▸ What you are asked to do: Determine how many lines in the entries below hold "GROUPS". Respond with that number only.

(Dataset excerpts)
════

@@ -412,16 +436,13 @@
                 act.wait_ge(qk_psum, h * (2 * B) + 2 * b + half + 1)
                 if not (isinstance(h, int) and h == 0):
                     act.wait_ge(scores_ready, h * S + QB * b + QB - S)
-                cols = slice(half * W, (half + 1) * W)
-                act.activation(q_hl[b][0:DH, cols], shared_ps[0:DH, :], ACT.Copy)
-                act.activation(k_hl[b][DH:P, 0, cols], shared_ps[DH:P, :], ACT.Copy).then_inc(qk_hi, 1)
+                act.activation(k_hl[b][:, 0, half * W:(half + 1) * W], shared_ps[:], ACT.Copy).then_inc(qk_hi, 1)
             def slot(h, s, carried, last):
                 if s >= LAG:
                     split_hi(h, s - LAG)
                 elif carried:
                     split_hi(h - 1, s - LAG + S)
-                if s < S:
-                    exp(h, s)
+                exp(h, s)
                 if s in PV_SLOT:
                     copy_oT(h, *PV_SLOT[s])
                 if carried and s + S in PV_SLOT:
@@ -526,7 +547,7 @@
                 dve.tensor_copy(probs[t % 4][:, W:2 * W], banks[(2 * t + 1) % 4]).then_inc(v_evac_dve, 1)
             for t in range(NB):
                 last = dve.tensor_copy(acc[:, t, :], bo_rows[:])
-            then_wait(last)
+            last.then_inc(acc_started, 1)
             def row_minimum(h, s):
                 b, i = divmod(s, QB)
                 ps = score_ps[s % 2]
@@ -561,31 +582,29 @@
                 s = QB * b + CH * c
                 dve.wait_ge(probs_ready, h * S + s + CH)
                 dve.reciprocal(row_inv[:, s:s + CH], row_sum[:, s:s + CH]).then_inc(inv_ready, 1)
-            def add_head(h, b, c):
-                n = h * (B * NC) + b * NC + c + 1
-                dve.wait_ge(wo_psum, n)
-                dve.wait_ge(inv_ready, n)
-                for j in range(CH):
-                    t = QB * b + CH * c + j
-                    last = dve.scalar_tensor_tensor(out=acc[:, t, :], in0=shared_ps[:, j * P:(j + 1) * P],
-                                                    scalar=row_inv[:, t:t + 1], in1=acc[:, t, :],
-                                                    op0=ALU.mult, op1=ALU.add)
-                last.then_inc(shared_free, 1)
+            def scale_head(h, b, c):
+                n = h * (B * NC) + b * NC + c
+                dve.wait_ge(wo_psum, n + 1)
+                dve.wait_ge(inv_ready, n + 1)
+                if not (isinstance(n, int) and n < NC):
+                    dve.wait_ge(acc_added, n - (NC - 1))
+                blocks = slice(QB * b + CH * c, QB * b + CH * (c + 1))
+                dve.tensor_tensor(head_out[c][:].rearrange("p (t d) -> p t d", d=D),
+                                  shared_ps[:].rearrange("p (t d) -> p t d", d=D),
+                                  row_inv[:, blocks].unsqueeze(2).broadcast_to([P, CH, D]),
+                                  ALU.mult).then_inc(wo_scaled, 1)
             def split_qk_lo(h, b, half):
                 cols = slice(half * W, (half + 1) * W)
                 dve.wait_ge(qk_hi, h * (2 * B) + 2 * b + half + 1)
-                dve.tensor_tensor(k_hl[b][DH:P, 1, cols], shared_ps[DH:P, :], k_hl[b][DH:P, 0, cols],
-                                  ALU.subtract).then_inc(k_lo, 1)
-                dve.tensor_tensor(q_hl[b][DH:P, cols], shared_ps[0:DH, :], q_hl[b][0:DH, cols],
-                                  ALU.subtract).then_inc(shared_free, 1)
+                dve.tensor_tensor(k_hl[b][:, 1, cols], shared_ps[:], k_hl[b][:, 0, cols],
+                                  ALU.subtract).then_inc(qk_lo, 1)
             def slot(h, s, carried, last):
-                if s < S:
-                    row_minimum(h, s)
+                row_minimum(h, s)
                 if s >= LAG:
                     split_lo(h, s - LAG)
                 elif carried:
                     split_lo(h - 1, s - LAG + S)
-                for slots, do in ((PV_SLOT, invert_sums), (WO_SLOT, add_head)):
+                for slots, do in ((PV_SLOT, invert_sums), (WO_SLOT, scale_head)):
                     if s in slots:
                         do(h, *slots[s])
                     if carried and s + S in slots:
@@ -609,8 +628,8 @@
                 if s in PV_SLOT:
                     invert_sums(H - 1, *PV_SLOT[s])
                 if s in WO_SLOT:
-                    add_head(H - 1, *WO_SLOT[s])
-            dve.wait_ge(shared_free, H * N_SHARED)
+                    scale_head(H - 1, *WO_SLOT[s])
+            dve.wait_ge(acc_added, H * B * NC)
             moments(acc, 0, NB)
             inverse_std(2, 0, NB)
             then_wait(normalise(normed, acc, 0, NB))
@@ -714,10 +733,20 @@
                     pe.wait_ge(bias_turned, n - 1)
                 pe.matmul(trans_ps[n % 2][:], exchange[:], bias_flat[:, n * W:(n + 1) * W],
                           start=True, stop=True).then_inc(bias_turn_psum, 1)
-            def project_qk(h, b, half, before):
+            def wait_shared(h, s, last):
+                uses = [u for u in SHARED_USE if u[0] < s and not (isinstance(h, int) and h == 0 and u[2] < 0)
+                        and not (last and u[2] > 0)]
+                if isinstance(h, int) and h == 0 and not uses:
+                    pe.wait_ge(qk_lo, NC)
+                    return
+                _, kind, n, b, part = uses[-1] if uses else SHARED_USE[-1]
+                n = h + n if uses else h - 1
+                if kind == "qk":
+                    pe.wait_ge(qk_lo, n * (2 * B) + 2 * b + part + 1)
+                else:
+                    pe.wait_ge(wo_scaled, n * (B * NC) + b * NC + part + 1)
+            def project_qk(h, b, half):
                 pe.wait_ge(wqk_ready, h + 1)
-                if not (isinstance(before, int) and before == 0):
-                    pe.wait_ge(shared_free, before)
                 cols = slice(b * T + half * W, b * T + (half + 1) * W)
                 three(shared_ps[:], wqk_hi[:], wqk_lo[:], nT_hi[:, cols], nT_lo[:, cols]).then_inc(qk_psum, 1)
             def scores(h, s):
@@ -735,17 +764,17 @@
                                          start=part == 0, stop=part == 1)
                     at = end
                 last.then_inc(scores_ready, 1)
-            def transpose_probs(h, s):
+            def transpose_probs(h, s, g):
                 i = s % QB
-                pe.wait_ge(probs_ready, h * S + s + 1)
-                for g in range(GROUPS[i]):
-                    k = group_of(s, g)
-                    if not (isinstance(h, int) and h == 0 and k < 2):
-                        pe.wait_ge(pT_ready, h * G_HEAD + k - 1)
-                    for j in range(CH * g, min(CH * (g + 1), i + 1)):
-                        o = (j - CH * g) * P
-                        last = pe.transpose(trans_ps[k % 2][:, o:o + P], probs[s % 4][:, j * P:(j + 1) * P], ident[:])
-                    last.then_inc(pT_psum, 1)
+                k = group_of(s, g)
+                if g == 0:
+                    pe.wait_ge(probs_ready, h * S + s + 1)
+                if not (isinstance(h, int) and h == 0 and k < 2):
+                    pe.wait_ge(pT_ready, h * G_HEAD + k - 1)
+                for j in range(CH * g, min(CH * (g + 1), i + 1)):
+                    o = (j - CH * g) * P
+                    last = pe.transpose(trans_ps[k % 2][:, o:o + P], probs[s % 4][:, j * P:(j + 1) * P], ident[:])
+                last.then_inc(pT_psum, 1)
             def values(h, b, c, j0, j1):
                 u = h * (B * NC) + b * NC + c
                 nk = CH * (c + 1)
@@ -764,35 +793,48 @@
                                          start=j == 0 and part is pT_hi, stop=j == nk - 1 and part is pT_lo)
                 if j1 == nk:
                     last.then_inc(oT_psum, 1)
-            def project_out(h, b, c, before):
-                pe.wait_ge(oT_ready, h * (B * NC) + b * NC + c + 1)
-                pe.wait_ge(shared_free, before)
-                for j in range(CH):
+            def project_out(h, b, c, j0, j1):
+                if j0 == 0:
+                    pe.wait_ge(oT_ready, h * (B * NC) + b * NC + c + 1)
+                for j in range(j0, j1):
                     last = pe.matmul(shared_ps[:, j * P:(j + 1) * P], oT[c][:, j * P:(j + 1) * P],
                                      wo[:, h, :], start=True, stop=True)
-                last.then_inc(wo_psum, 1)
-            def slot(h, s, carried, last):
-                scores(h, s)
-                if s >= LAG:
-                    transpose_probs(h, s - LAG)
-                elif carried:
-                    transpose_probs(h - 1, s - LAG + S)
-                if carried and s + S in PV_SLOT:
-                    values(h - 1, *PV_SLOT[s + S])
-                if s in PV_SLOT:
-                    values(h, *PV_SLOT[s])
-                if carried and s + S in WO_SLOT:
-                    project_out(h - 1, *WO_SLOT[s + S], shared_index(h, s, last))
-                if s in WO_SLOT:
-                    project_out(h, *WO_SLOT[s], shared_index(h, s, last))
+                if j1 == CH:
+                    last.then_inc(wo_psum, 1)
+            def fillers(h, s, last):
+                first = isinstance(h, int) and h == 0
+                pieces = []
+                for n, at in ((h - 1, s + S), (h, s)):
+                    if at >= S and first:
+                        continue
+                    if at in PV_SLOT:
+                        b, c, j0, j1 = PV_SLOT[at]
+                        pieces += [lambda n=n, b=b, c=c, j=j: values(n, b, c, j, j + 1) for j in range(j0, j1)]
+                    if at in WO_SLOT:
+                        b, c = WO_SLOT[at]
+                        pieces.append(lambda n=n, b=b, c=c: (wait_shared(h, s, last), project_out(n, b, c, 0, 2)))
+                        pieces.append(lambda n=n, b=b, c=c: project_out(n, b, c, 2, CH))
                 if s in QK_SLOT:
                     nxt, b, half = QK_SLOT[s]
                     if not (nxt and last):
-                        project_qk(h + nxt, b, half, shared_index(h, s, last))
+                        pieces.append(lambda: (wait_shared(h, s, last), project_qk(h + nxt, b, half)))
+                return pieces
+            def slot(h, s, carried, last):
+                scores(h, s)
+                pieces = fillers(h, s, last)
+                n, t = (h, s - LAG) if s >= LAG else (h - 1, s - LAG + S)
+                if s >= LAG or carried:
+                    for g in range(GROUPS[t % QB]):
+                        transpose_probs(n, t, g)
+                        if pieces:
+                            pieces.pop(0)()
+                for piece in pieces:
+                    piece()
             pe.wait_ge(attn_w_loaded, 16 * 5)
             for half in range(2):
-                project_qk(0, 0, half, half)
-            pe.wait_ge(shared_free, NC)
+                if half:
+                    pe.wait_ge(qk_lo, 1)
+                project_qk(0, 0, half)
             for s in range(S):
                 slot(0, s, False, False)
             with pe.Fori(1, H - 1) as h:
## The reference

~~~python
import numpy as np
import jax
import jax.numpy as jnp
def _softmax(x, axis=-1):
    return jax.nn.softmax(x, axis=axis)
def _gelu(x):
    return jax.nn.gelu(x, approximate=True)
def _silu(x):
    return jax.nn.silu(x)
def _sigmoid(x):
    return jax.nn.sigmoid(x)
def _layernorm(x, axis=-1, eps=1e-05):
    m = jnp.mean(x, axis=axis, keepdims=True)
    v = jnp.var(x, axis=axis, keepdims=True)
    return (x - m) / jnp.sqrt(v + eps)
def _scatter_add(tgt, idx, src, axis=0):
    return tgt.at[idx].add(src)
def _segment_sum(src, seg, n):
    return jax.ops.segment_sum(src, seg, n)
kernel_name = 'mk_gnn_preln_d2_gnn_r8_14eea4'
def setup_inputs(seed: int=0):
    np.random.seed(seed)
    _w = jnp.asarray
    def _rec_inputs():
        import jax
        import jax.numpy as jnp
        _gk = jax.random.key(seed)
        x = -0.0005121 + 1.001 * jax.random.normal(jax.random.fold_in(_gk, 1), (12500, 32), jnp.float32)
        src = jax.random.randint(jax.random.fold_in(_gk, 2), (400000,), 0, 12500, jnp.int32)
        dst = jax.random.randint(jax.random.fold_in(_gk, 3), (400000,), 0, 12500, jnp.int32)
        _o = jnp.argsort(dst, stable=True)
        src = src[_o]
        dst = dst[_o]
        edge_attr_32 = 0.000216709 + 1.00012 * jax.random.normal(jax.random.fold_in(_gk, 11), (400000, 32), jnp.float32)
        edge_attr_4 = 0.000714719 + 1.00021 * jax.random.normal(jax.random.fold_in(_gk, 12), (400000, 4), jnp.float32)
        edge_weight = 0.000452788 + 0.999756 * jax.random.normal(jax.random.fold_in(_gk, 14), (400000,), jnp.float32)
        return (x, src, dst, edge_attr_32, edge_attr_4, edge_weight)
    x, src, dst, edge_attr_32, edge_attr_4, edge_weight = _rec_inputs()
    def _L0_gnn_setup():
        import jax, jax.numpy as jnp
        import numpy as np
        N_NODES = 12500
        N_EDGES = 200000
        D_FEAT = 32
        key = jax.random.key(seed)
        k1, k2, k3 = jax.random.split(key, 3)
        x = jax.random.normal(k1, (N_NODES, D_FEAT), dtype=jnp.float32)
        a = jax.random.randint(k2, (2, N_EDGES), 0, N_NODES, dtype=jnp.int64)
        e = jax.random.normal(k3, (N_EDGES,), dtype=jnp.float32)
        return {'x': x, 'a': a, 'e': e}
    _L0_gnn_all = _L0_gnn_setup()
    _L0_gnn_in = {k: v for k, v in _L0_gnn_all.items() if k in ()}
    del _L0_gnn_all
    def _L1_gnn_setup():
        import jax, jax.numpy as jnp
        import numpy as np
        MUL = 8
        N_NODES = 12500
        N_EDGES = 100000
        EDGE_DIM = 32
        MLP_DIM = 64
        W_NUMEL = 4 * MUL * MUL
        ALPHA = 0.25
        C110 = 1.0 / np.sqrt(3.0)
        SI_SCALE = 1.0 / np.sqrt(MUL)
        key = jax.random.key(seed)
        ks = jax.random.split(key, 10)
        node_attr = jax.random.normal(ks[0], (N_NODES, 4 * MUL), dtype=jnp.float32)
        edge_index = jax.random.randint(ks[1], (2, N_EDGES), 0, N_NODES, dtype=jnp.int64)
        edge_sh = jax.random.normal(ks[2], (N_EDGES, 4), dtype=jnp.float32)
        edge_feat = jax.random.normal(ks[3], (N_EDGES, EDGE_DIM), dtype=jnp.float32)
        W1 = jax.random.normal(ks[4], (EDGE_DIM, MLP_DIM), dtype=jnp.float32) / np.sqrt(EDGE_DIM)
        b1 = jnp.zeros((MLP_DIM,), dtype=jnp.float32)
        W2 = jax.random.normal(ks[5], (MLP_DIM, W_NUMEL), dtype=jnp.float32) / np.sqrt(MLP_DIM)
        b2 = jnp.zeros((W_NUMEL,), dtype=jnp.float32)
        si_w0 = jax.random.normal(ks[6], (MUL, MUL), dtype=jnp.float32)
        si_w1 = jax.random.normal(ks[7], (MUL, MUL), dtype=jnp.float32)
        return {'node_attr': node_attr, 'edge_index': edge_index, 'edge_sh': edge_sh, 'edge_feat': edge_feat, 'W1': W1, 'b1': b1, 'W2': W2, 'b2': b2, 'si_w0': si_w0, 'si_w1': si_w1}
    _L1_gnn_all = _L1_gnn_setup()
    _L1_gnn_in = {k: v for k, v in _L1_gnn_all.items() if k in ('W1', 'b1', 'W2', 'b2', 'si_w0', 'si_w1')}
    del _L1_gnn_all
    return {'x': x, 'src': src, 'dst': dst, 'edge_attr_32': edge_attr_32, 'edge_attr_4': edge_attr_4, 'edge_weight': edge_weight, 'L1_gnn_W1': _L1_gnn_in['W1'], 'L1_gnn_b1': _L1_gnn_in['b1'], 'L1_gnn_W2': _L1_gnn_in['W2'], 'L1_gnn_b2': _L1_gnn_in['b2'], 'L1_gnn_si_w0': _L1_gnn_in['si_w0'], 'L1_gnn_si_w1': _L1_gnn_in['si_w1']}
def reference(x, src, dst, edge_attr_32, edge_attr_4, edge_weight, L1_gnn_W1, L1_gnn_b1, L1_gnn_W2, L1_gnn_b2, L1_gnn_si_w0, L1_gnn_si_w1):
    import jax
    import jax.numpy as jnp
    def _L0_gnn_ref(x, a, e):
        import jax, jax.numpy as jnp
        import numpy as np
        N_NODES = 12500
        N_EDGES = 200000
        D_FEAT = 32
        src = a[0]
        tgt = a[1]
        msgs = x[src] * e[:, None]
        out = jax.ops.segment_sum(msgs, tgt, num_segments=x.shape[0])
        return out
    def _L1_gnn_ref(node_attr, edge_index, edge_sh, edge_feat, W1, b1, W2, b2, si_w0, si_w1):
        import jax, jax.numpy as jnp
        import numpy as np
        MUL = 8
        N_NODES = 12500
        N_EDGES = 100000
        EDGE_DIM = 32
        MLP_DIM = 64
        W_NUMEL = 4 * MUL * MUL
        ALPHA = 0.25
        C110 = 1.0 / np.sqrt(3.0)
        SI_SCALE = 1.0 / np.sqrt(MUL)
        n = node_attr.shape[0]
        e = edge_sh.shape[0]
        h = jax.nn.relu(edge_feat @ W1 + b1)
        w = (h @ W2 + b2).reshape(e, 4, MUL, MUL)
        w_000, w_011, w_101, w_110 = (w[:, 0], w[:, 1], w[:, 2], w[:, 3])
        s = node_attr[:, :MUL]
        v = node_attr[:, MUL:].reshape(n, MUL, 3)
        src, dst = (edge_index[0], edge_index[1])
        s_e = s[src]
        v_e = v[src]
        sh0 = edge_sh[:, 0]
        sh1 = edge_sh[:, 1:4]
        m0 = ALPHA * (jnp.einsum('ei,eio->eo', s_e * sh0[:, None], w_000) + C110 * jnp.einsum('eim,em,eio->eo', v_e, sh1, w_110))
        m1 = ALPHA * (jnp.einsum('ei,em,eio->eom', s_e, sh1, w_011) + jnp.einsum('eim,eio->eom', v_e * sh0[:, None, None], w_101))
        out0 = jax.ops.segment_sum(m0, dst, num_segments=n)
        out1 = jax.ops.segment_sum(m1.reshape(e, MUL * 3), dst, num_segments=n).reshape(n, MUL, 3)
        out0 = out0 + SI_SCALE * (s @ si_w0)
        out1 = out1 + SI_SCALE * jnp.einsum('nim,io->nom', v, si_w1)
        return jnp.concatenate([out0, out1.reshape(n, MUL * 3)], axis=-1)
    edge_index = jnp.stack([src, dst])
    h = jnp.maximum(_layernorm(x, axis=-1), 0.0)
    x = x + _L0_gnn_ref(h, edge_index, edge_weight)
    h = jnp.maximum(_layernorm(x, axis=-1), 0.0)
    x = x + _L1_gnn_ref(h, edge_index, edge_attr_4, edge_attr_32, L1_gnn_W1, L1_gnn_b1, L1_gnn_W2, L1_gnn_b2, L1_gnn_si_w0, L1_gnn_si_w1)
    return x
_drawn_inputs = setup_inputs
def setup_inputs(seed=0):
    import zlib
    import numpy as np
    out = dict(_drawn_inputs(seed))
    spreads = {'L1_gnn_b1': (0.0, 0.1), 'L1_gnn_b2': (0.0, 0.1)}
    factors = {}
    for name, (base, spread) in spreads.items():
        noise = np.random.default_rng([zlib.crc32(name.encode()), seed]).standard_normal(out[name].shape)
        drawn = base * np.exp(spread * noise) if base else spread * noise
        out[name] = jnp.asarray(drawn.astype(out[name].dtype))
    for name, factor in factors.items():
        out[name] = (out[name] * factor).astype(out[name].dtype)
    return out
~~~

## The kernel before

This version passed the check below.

════

▸ Expected answer: 2